10月31日、日銀による追加緩和が実施され、日経平均は7年ぶり1万7000円台を回復、2日で1200円の上昇と東証1部売買代金も5兆円を超えました。昨年4月の量的金融緩和実施時は3日で830円の上昇に留まり今回は大幅な上昇となっています。
 追加緩和の内容は日銀による長期国債買い入れをこれまでの年間50兆円から80兆円、株式ETFを年1兆円から3兆円、JREITリートを年300億円から900億円の3倍とそれぞれ大幅に増加しています。 今回市場は追加緩和のタイミングと規模において予想していないポジティブサプライズ(驚き)の反応を示しています。
 米国が10月29日に量的金融緩和終了を宣言した後だけに衝撃的でした。サプライズは世界にも波及し、NYダウ195ドル高と9月の最高値を更新し、欧州市場でも1%から2%の上昇、アジア株も軒並み高くなっています。為替も1ドル115円台を付け、その後、116円台まで上昇しています。
 日銀が追加緩和に踏み切った背景には、家計消費が9月まで6か月連続マイナス、消費の減退から機械受注や鉱工業生産指数の停滞、原油価格の大幅下落によるデフレ脱却に不都合なリスクなどがあります。ただし今回の実施で日銀は金融政策の重要なカードを使い切ったとの感があります。
 最近の金融商品の変化として、9月以前の世界的なリスクオン相場でも商品・新興国債券・ハイイールド債・小型株の4つの資産のパフォーマンスが既に低迷しており、これは世界的な流動性のトレンドの転換を予測していると思われます。特に商品の中で原油価格は2011年以来の安値まで下落、原因は世界的な需要の減退特に中国や欧州の景気低迷によるものです。
 ドル独歩高により割高感が出たドル建て原油価格を売る動きや生産国が自国通貨安で輸出価格を下げやすくなっていることにも要因があるようです。
 通貨ではドル高が進み、世界の他国通貨の下落を招いています。特にロシアやブラジルなど新興国通貨の下落が激しくなっています。これらの国は自国通貨安により輸入インフレが進み物価が上昇、それを抑制するため金利引き上げを繰り返した結果、景気低迷を余儀なくされるという悪循環に陥っています。今後も新興国経済の悪化が問題になってきます。それ以上に経済圏の大きな欧州や中国の景気低迷も更に大きな問題点になります。

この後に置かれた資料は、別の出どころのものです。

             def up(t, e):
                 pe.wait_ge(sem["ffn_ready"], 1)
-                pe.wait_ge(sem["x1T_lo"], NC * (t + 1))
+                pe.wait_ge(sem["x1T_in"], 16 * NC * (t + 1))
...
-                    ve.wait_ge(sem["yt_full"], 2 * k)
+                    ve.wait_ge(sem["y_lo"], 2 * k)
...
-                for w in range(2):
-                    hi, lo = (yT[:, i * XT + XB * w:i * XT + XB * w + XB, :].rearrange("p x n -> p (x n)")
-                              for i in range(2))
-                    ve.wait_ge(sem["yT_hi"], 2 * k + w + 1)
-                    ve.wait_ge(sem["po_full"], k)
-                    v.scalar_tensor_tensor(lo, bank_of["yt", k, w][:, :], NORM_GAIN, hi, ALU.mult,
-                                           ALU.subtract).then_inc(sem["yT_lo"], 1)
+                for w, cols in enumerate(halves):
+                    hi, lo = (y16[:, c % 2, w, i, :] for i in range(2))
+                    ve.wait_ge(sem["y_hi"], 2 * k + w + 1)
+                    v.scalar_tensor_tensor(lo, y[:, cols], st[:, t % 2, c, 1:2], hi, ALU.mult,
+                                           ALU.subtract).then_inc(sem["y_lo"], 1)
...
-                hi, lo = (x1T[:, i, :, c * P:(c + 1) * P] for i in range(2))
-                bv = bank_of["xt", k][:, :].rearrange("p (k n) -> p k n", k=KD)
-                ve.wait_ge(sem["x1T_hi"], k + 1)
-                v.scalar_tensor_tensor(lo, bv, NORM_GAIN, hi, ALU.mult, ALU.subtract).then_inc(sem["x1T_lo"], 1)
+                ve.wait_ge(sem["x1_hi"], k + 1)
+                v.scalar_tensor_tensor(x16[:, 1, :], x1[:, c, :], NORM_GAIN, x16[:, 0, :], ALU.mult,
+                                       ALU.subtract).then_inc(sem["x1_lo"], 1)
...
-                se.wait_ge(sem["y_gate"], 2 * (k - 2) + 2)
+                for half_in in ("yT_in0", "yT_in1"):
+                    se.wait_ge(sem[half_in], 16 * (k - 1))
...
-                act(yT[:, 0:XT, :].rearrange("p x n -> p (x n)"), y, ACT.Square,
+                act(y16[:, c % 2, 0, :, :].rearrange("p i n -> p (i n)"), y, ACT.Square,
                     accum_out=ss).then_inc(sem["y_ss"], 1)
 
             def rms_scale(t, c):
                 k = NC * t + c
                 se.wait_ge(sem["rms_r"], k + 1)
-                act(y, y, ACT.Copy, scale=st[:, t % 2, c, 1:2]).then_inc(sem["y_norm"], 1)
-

 日本も4月の消費増税後に景気低迷しています。12月上旬に判断される予定の消費再増税は今回延期されるため、更なる景気悪化は回避されましたが、今後も消費増税の影響と円安による物価上昇が個人消費を低迷させます。
 今後の世界景気において米国経済だけが好調さを持続できても、それ以外の主要国の景気が低迷する中で一定の状況が保てるのか疑問が残ります。日本と欧州の金融緩和が更に拡大する中、米国は来年半ばにはいよいよ金利引き上げが実施されようとしています。その為、ドル高とユーロ円安が更に進むと思われます。米国は景気回復により、日欧は金融緩和により、今後も株価上昇のシナリオが推測できます。しかも米国大統領選挙の前年である来年2015年は過去の経験では株価上昇が起きやすいと云われています。
 1932年から2013年の各年を4つ(大統領選年・翌年・中間選挙年・大統領選挙前年)に分けると大統領選の前年16%、中間選挙年7%の上昇率が大きくなっています。
 ここで注意点として、来年以降、米国株の上昇が続いたとしても、日経平均は昨年や今年、新高値を更新してもその後の下落も大きく、米国株のように一本調子の上昇にはならないと思われます。6年間続いた世界的な金融緩和時の金融商品は、株式・債券・リート・商品全て時期は違っても上昇してきましたが、今後米国の金融引き締めにより金融商品の騰落が徐々に明確になってきます。
 来年半ばの米国の金利引き上げ前には債券関係の商品は処分しておく事が賢明です。金利コスト増にマイナスのリート関係の商品も2番目の処分の対象になります。残る株式がポイントになります。
 為替はドル高円安になる為にドル建て商品が良いと思われます。ただし1ドル120円台からの買い付けはやめた方が良いと思われます。しかも円安が更に進んでも、円安のメリットとデメリットの差が出て、輸出に強い製造業に対し輸入インフレによる原材料費のコスト増に悩まされる非製造業の株価騰落の明暗がくっきり出るため、銘柄の選択が大事になります。また相場の変動が今年以上に激しくなるため、売買タイミングも重要になります。
 今後もしっかり経済環境の変化を把握し、投資のパフォーマンスを上げてください。今後も十分にチャンスはあります。